During learning, you need to see if you are learning properly. Record the error and accuracy for each fixed amount of learning (1 batch / epoch, etc.). It is also important to save the model along the way. If you just output to the console, nothing will be left in the event of a disconnection or a lightning strike, so it is recommended to record the log file, model file, etc. in a form that remains on the disk anyway. ..

Chainer's example can be used as a reference for implementing a specific learning script.

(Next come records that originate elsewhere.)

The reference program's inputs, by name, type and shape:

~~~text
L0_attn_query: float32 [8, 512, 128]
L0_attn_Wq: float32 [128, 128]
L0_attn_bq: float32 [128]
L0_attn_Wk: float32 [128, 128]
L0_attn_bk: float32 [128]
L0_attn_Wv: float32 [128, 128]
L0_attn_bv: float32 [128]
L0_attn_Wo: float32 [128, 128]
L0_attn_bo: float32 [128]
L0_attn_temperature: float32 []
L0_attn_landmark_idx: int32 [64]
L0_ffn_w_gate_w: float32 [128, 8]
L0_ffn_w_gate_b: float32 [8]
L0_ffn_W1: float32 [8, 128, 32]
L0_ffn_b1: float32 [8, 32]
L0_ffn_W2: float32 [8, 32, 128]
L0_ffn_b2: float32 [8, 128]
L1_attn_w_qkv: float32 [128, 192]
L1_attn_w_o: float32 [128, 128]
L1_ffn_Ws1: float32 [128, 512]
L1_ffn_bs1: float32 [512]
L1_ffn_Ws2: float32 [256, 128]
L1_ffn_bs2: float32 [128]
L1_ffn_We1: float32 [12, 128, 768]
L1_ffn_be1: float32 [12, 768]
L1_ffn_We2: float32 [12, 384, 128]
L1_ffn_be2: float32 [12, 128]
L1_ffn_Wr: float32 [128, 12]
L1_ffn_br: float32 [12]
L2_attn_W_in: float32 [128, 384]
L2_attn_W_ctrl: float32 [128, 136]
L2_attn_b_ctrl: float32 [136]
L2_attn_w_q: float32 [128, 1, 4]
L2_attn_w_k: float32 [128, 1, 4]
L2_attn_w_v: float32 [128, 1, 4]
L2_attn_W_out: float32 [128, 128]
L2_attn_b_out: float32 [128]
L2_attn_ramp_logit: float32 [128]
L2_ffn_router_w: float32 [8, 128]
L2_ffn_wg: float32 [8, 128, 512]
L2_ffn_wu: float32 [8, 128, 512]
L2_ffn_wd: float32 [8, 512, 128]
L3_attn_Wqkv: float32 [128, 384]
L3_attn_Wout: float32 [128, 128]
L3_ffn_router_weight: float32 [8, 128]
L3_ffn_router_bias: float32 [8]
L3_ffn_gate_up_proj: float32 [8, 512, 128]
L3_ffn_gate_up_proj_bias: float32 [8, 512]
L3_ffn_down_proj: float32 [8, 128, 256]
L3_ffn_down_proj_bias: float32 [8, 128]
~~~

chainer/examples/imagenet/train_imagenet.py

Since Python has become easier to write async / await from 3, I think that multiprocessing will be a little easier to write if you use Python3. I used Python3 for the tool I made this time (but there is no logging yet ...).

mlimages/mlimages/training.py/generate_batches

This completes the explanation of all the points. Finally, I will put a script that summarizes data collection, teacher data creation, and learning using it as a reference. AlexNet is used for the model as usual.

mlimages/examples/chainer_alex.py

I hope it will be helpful when you actually learn. The accuracy of this script did not improve at all on the CPU even after 2 days, but when calculated on the GPU, it became 50-60% accuracy in a few hours. In the actual model, as in the example, the accuracy does not increase while looking at it, and there is no guarantee of it. I was keenly aware that the contribution of speed is still significant in brushing up based on a legitimate evaluation of the model.